◆ **YOUR GOAL**
Your job is to report every line of the entries that has "PSUM".

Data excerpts
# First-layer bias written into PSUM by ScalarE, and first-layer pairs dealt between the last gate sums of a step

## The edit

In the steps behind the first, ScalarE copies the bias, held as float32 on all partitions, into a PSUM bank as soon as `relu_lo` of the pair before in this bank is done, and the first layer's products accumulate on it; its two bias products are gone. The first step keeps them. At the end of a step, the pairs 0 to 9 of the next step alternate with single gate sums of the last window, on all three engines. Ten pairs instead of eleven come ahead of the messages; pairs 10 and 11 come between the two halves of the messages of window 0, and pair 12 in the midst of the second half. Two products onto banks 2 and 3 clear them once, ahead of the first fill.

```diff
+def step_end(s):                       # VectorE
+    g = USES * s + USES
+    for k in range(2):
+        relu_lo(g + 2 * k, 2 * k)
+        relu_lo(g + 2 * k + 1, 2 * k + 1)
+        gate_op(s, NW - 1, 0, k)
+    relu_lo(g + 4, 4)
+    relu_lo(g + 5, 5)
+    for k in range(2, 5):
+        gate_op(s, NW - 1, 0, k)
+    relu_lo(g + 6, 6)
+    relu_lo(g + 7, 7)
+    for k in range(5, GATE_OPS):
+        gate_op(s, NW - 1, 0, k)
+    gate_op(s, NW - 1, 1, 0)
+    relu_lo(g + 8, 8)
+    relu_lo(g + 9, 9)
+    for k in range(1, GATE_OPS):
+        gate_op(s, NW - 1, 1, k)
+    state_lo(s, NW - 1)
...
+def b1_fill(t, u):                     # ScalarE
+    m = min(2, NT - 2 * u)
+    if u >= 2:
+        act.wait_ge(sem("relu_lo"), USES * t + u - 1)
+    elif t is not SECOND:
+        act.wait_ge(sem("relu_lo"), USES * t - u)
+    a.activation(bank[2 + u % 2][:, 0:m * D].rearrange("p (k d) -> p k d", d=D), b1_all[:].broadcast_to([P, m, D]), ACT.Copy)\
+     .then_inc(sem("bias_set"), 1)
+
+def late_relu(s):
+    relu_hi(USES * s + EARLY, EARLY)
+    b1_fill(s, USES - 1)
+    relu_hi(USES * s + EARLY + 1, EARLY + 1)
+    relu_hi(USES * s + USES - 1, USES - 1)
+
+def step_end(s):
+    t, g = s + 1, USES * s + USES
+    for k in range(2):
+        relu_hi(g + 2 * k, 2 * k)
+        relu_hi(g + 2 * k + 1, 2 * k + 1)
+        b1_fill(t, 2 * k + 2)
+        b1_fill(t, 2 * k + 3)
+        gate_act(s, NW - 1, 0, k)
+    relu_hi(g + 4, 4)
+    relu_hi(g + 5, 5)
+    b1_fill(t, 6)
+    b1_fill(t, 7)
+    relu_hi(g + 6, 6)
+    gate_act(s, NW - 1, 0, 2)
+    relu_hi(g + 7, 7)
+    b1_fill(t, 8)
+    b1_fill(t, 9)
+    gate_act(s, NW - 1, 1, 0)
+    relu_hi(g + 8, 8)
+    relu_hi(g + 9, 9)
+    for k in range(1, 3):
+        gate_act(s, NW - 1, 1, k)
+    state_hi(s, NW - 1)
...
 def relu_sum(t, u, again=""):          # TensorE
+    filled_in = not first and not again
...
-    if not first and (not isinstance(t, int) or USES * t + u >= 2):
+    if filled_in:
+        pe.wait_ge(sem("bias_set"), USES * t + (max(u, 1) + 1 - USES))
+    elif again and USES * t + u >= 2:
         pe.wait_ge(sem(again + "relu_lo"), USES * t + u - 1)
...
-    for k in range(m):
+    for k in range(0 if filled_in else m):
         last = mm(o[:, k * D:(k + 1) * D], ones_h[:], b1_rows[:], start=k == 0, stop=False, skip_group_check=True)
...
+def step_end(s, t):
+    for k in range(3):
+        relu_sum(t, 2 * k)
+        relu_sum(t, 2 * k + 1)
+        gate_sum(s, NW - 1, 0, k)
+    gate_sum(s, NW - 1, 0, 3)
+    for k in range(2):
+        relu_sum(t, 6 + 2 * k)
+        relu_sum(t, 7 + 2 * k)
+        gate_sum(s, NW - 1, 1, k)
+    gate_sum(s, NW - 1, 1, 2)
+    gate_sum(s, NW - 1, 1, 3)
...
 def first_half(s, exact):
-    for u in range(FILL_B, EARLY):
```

◆ **TASK RESULT**
# First-layer bias written into PSUM by ScalarE, and first-layer pairs dealt between the last gate sums of a step
In the steps behind the first, ScalarE copies the bias, held as float32 on all partitions, into a PSUM bank as soon as `relu_lo` of the pair before in this bank is done, and the first layer's products accumulate on it; its two bias products are gone. The first step keeps them. At the end of a step, the pairs 0 to 9 of the next step alternate with single gate sums of the last window, on all three engines. Ten pairs instead of eleven come ahead of the messages; pairs 10 and 11 come between the two halves of the messages of window 0, and pair 12 in the midst of the second half. Two products onto banks 2 and 3 clear them once, ahead of the first fill.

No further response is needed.